# Multi linear regression

#### JohnLock

##### New Member
Hello everyone, I am new here (and to stats in general).

Anyway I am working on a project where I want to predict the value of an outcome and I have a few variables known beforehand that might be related. This is how I planned to go about finding a formula that will more or less predict that outcome, is it correct?

List potentially influential variables
Gather samples (I can do as many as I like)
Calculate the Pearsons correlation between each variable and the outcome
Linear regress the first variable, then regress on the residual from that variable etc
Match the full regression against a regression excuding each variable to test importance

Is this how I should go about doing it? How do I know that a multi linear regression is the way to go? And is there any free software out there that would make my life easier?

#### trinker

##### ggplot2orBust
JohnLock said:
Is this how I should go about doing it? How do I know that a multi linear regression is the way to go? And is there any free software out there that would make my life easier?
You seem to be describing hierarchical multiple regression and are looking at changes in R squared eliminating previous variables. This is an approach I often use but as far as answering if this is the way to go... You haven't really provided any information about your data or research questions which are what dictates choices about a test to be used. The best way to know if you're making a sound choice about the test you use is to become educated on the purpose, strengths and weaknesses of each test. This is a
researcher decision that must be justified.

Now onto the free software that will make life easier. One letter R. We have a thread for R resources HERE. Initially the program/language takes some time but once you get it you'll wonder what you did before it.

#### JohnLock

##### New Member
So when I studied my bachelor in economics I didn't pay attention to statistics, the way it was explained, it seemed more like an academic exercise than a useful tool.
Now wiser, and soon to begin my master, I am beginning to really regret not knowing statistics and since I only really feel i have learned something is when I have done it, I have made it a personal project to model European style options. I expect there isn't any very reliable formula that can do it, but the exercise is worth the try.

Anyway you can of course sell your option to others, and the price of your option is determined by the chance of being profitable at expiration date. It is these fluctuations I would like to try to model. I just realized that I might need another model since the price will move more and more towards one of two extremes, either 0 when the option looks to be worthless or towards the share price - minus the exercise price when profit looks to be made.

Did it make any sense?

#### JohnLock

##### New Member
Is there no one who can point me in the right direction as to what I should do?
My thinking right now is to continue with the linear regression approach, but having one of the variables be time left.

What do you think?

#### Dragan

##### Super Moderator
Hello everyone, I am new here (and to stats in general).
It's obvious that you're new to stats ---based on your (full) original post. I would suggest that you do further study in the area of multiple regression before asking questions.

#### JohnLock

##### New Member
You are right, I have never really done anything stats or regression related before.
I have read up on multi linear regression as best I could and I am pretty sure I would be able to do it.
I just needed to know if my it indeed was the way to go in my particular situation.
Anyway I will try it out the way I initially wanted to, and see how it turns out.
Maybe I will have another question along the way

#### Dason

I'm not a huge fan of your original plan.
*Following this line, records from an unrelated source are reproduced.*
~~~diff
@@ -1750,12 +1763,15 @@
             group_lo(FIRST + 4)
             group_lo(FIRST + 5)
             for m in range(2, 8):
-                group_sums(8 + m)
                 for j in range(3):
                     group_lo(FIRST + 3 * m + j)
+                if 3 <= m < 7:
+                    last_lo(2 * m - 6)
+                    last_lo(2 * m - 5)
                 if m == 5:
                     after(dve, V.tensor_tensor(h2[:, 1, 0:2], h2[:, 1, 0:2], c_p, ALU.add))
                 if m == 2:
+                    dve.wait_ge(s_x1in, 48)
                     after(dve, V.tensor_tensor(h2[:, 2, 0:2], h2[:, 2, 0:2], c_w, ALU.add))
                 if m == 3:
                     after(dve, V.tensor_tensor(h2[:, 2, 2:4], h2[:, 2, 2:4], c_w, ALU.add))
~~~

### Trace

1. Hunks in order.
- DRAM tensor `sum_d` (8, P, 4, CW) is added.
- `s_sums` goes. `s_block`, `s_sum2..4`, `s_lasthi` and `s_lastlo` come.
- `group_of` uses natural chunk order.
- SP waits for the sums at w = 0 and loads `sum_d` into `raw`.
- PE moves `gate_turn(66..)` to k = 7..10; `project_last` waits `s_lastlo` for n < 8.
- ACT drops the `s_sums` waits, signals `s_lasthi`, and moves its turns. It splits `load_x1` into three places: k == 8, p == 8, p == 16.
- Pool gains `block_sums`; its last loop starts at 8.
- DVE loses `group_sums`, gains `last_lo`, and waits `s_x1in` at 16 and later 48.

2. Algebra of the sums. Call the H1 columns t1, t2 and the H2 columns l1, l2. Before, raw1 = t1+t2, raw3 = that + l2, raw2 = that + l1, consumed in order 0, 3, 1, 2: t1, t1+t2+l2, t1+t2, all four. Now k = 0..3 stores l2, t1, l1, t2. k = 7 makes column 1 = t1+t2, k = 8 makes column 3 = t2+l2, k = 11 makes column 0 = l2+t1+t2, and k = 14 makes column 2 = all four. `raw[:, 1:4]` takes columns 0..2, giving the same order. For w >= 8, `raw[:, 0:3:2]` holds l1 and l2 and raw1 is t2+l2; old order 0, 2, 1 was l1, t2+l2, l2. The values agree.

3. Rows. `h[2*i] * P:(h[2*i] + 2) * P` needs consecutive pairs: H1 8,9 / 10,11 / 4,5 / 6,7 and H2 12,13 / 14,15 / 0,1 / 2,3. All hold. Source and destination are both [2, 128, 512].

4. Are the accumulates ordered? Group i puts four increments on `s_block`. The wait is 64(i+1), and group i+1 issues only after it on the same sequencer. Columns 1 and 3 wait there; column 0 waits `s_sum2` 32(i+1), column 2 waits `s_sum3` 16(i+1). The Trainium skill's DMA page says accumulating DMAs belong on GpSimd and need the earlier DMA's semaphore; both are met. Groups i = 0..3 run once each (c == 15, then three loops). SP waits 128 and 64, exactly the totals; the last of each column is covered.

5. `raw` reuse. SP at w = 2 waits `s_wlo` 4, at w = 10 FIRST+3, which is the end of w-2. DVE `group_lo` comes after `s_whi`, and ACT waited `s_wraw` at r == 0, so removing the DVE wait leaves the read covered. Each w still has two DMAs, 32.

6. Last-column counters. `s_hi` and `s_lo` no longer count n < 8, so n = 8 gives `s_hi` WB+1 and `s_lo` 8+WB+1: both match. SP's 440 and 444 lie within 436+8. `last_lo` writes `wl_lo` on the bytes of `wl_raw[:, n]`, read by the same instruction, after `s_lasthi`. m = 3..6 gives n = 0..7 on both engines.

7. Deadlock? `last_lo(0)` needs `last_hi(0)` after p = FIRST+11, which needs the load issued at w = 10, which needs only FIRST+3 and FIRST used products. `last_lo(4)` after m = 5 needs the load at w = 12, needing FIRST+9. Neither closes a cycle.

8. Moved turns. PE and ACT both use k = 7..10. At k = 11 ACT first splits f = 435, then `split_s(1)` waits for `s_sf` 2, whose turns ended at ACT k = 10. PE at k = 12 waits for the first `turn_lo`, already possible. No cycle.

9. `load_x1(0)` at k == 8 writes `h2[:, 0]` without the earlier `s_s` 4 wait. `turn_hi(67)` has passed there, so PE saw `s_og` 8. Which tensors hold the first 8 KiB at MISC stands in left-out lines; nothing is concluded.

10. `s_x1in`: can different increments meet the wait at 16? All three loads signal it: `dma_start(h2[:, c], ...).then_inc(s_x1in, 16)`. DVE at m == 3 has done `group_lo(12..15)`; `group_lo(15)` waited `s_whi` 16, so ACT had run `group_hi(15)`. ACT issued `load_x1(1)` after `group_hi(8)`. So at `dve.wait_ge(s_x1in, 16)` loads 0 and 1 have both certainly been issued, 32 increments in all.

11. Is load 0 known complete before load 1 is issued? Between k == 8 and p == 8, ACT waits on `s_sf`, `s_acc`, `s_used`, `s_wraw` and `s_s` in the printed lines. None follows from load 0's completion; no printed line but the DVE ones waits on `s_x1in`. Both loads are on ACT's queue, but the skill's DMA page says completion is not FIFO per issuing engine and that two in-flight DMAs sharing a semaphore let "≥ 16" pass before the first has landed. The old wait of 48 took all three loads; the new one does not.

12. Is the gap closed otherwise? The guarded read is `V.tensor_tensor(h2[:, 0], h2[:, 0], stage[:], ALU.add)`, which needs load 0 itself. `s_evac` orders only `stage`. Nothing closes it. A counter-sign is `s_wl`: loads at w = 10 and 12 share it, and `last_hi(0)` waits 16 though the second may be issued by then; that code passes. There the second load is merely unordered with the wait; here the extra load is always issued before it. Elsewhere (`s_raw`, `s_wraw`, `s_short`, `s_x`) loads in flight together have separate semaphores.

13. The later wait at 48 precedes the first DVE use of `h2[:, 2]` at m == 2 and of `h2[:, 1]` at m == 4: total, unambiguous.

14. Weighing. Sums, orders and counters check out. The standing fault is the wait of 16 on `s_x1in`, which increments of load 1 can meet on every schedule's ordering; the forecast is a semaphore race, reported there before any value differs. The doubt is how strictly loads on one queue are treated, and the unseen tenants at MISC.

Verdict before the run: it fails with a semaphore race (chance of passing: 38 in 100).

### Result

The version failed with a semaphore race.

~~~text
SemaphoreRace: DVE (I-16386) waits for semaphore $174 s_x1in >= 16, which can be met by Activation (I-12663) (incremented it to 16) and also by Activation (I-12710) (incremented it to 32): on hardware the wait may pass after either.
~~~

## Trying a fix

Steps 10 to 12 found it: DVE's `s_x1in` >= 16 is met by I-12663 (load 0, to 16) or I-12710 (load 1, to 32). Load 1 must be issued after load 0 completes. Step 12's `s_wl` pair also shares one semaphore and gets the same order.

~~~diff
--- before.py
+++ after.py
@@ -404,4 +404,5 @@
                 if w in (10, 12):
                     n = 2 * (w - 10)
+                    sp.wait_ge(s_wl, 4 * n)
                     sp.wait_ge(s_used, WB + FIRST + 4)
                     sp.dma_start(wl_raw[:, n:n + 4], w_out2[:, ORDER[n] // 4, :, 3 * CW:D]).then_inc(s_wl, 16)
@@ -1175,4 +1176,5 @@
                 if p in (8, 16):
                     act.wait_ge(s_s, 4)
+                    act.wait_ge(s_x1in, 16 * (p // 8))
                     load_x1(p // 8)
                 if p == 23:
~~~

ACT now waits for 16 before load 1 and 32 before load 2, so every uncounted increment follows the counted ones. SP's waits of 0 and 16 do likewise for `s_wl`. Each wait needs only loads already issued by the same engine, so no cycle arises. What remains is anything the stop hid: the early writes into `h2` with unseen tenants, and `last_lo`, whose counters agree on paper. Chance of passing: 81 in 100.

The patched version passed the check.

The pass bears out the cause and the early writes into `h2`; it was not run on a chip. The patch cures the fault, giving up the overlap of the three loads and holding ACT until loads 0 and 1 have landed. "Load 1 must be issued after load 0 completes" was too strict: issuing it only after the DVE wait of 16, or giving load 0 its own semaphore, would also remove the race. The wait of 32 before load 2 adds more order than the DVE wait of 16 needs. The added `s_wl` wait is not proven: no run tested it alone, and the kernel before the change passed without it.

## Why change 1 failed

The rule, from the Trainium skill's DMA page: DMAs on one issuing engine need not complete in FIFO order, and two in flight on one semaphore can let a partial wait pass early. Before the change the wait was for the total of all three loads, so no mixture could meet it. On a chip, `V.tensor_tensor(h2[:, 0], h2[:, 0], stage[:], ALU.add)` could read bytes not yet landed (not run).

If your ultimate interest is in real scientific progress, I'd suggest that you ignore that sentence (and any conclusion drawn subsequent to it).
-- Andy Liaw (in response to a question on the meaning of the sentence: 'Independent variables whose correlation with the response variable was not
significant at 5% level were removed')
R-help (March 2010)
That quote summarizes my thoughts on the reason I'm not a fan of the original plan.

Note that it's quite possible for variables that are "obviously not related to Y" to end up to be important predictors in the presence of other variables.

#### noetsi

##### No cake for spunky
Especially if multicollinarity or interaction is occuring.